Thu 09 Nov 2023

Can bonus clawback provisions restrict an employee's ability to work elsewhere?

The High Court recently had to consider whether a bonus clawback provision was an unreasonable restraint of trade.   

It is common to find clauses in employment contracts governing what will happen to bonuses if an employee resigns before or within a short period after a bonus has been paid.  In Steel v Spencer Road LLP trading as The Omerta Group ("Omerta"), the employee was remunerated via a basic annual salary plus a discretionary bonus.  The bonus was conditional on (1) the employee staying in employment for 3 months from the date of payment of any bonus and (2) not having given or been given notice to terminate his contract prior to the end of the 3 month period.

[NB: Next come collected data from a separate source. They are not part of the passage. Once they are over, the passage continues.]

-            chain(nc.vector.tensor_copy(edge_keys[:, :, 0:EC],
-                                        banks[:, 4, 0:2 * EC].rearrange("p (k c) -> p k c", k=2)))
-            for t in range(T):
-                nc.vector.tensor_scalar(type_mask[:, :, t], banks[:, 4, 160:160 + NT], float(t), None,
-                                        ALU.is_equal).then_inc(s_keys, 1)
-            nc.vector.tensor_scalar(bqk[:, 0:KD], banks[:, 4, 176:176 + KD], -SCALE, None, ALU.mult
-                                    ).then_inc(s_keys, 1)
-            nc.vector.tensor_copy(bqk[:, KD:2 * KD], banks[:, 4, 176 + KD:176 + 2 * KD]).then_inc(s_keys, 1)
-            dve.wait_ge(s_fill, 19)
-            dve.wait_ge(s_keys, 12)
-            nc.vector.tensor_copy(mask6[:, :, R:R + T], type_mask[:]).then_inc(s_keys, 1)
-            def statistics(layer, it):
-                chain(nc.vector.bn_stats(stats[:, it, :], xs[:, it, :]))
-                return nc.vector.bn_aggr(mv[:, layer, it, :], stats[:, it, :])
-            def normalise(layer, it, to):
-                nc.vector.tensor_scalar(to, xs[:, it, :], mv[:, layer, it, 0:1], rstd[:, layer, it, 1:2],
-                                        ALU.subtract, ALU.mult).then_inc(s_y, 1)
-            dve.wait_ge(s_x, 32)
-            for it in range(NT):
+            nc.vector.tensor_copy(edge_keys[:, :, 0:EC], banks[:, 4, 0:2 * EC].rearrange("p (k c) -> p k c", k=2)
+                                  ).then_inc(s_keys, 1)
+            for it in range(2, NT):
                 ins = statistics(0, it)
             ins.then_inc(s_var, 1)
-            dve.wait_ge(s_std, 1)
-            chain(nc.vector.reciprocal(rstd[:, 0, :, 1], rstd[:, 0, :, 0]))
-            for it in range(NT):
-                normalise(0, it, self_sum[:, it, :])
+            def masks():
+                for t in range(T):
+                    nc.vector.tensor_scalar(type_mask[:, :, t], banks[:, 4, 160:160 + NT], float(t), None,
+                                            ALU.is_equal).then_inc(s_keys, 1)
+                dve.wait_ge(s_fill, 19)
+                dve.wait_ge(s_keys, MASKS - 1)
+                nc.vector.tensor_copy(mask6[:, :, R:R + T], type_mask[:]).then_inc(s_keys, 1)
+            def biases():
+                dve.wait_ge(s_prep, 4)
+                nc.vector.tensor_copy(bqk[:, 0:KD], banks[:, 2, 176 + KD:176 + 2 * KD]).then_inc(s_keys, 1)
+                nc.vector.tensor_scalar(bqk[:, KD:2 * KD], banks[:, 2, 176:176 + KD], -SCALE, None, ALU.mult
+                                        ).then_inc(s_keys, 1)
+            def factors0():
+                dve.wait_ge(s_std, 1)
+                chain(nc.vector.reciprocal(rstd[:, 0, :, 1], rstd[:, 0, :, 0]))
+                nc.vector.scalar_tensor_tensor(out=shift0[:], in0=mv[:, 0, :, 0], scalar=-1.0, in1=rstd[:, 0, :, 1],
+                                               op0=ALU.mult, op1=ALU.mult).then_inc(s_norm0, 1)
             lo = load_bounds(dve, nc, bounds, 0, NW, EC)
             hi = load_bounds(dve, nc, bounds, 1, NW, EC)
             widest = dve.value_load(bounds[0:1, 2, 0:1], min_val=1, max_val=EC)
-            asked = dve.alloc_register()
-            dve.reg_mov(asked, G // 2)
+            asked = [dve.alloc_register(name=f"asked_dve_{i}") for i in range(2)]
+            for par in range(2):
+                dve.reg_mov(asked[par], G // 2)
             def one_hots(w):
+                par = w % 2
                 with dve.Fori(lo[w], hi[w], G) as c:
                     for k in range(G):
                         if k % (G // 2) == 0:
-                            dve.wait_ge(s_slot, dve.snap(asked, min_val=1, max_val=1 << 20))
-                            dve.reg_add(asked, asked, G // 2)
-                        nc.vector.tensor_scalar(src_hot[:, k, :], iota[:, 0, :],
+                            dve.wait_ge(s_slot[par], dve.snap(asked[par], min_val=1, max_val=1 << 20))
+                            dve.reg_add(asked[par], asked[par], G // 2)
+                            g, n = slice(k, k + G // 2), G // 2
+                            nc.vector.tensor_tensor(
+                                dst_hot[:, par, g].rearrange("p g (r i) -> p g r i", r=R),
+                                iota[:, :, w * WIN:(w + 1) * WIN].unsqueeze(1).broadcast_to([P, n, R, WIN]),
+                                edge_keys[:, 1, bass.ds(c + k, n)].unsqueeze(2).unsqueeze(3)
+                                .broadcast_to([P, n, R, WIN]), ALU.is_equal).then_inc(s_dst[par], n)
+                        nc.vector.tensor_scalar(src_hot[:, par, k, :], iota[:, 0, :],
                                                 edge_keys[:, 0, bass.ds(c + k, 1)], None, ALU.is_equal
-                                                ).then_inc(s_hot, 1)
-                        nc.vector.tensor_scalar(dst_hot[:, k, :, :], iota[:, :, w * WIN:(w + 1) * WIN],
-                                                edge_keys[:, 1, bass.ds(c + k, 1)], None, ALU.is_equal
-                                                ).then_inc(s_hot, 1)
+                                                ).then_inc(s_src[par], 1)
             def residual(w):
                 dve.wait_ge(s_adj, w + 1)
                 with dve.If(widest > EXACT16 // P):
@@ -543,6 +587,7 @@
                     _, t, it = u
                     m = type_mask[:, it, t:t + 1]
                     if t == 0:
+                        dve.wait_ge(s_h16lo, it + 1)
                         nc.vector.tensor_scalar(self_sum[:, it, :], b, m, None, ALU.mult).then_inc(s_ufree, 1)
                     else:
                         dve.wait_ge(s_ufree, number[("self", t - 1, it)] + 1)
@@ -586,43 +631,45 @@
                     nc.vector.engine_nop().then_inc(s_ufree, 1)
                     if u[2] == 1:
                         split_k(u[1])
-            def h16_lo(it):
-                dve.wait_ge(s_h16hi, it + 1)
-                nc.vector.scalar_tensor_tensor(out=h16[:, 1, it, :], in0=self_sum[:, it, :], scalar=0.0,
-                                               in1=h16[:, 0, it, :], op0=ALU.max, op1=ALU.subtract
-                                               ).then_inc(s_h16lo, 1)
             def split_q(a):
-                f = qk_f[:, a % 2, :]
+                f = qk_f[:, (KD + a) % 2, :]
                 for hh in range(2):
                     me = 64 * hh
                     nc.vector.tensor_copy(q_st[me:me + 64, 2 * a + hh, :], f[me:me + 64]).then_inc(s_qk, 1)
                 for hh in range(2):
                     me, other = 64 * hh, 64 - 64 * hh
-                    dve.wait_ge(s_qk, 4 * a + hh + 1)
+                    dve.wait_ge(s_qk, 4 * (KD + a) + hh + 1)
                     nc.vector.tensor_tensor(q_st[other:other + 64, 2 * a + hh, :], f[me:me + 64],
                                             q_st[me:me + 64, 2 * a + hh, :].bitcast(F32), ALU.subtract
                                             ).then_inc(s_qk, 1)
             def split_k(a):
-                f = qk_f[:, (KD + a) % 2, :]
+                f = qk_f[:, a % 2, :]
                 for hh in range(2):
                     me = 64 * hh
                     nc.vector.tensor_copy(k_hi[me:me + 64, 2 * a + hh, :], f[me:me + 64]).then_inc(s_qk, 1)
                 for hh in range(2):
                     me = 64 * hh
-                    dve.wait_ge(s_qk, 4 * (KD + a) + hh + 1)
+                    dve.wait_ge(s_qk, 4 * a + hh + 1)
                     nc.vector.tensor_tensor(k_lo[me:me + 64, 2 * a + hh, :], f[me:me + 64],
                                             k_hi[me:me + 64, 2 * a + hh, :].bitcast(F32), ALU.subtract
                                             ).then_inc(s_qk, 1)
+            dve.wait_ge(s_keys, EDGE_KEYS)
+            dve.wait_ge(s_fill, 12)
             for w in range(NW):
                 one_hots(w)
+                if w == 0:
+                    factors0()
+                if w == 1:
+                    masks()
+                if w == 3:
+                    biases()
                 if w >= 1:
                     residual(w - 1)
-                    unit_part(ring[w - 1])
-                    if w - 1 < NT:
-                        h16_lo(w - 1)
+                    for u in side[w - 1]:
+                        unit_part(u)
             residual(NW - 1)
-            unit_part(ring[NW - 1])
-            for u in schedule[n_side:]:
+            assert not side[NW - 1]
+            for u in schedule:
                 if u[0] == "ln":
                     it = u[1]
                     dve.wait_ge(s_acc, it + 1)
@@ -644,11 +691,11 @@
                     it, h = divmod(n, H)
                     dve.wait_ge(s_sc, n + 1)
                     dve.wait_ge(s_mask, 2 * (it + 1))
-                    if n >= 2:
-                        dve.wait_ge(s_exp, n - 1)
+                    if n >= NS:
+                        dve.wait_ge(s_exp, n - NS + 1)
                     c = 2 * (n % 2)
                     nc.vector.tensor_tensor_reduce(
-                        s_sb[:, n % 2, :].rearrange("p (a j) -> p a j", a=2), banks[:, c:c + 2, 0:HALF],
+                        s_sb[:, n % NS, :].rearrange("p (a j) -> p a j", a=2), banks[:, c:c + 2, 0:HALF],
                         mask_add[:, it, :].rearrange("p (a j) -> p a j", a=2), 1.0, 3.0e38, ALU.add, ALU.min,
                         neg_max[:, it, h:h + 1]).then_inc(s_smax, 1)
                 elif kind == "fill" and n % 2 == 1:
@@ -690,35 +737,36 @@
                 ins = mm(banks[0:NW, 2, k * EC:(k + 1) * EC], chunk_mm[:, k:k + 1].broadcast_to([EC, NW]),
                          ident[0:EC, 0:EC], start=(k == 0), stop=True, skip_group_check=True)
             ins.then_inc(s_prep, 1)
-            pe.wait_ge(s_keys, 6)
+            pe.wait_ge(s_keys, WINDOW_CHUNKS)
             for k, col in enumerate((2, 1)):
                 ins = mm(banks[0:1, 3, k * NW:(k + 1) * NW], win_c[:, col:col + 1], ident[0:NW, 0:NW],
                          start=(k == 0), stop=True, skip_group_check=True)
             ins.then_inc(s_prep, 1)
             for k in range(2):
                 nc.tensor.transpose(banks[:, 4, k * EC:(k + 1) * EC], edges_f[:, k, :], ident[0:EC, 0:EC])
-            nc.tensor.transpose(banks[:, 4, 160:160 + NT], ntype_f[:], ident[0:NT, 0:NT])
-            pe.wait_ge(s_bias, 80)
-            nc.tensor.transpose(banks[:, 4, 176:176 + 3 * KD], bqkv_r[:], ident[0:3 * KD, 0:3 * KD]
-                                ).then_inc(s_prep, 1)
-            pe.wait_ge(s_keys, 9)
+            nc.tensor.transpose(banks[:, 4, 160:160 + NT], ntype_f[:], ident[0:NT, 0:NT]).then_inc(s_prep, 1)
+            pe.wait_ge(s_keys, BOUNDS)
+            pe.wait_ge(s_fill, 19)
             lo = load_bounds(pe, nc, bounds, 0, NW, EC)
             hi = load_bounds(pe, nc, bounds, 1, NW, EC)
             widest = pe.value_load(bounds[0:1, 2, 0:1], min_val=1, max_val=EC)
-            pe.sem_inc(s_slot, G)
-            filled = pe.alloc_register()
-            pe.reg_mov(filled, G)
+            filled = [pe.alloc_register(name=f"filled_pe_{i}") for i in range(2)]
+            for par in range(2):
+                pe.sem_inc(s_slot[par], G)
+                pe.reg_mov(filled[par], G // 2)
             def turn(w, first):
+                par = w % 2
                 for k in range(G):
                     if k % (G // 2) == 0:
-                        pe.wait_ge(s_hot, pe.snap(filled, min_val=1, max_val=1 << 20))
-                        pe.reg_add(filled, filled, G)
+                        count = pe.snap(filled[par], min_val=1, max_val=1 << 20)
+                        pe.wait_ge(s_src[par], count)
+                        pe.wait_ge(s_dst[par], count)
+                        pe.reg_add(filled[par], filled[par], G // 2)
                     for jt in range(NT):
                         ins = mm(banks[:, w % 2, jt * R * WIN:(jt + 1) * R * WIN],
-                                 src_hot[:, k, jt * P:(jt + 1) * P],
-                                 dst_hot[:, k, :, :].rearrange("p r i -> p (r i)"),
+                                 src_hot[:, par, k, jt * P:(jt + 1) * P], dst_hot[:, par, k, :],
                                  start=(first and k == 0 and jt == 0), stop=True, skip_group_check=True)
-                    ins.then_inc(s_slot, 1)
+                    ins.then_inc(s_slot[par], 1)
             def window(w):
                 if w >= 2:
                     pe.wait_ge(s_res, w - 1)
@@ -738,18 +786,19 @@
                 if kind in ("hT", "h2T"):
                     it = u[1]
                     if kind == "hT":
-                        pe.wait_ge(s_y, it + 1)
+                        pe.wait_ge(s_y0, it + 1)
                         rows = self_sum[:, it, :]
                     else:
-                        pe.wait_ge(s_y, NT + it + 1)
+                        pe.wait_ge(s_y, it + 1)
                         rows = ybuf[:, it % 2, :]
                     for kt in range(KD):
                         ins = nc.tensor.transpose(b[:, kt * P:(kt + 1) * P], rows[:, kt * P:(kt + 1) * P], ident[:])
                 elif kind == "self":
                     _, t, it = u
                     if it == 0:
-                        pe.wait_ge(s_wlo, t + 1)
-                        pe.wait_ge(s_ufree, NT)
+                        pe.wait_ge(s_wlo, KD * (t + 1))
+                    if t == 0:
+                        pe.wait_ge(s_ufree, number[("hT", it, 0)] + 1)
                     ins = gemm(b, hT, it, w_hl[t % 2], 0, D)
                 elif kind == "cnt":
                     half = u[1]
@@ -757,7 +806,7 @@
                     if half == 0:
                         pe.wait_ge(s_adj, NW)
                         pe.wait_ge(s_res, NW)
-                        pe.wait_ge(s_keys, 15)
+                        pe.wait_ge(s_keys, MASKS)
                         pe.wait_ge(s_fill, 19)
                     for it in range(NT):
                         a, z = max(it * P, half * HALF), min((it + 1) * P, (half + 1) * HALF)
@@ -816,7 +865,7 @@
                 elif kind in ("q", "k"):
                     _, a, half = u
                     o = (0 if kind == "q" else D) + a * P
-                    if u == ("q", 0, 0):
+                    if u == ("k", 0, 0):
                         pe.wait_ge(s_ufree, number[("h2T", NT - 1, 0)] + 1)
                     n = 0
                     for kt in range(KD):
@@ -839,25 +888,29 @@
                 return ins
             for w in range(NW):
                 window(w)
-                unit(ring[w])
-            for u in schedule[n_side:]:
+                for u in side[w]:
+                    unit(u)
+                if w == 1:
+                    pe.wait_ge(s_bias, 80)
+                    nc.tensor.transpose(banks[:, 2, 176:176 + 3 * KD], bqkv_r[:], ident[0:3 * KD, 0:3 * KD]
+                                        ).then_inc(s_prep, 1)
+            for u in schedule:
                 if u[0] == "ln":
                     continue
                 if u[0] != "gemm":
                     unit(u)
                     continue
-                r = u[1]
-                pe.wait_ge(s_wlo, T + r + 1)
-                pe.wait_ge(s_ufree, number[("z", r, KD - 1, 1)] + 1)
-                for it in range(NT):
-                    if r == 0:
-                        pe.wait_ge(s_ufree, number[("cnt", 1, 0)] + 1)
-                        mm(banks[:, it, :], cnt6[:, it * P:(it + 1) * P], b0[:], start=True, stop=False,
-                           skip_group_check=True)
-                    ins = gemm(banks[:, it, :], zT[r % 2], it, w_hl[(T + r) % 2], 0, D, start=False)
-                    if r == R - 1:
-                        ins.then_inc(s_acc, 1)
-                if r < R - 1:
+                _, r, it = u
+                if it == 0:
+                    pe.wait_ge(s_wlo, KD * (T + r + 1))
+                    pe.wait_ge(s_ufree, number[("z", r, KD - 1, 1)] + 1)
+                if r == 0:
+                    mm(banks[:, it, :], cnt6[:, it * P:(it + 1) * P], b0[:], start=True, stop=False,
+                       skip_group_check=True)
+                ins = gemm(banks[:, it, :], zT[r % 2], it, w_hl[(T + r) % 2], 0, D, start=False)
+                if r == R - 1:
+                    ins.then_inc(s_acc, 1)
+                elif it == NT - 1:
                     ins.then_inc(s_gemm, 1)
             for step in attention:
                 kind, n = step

The employee received substantial bonuses during his, almost, 7 years working for Omerta.  In January 2022, this amounted to £187,500, which was nearly 3 times his basic salary.  The employee then resigned in February 2022.  In accordance with the terms of his employment contract, Omerta requested repayment of the bonus.  When the employee refused Omerta served a statutory demand for the full amount of the bonus plus over £12,000 in legal fees.  The employee applied to the Insolvency and Company Courts ("ICC") to have the statutory demand set aside, contending that the clawback provisions operated as an unreasonable restraint of trade, or were penalty clauses and therefore unenforceable.  The ICC dismissed the application.  Although the employee repaid the bonus, he appealed the ICC judgment as regards the restraint of trade issue to the High Court.

When considering the arguments presented by the employee, the High Court found, approving an earlier case with similar facts, that while a bonus scheme conditional on an employee remaining in employment for a specified time does act as a disincentive to resign, it does not amount to a restraint of trade.  The High Court was also not persuaded that the ICC judge had wrongly applied the two stages of the "restraint of trade test", nor that other clauses in the employment contract - specifically a 3 month notice period and a thirteen week post-termination restriction on working for a competitor - operated as a significant disincentive to resign and should have been considered.  Finally, the High Court held that the application to have the statutory demand set aside was not a novel case, but rather one that had been decided on the basis of established legal precedent that the ICC judge had correctly applied.

Although this case does provide some comfort for employers that a bonus clawback will not amount to an unreasonable restraint of trade (even if it does act as a disincentive from resigning), each case will turn on its own facts.  In order to reduce the likelihood of issues arising employers should ensure that contractual terms (including notice periods and post termination restrictions as well as clawback provisions) can be easily and fully understood by employees.  The clawback provisions themselves should be clearly drafted and not disproportionate, acting as a disincentive to resignation rather than a restraint of trade.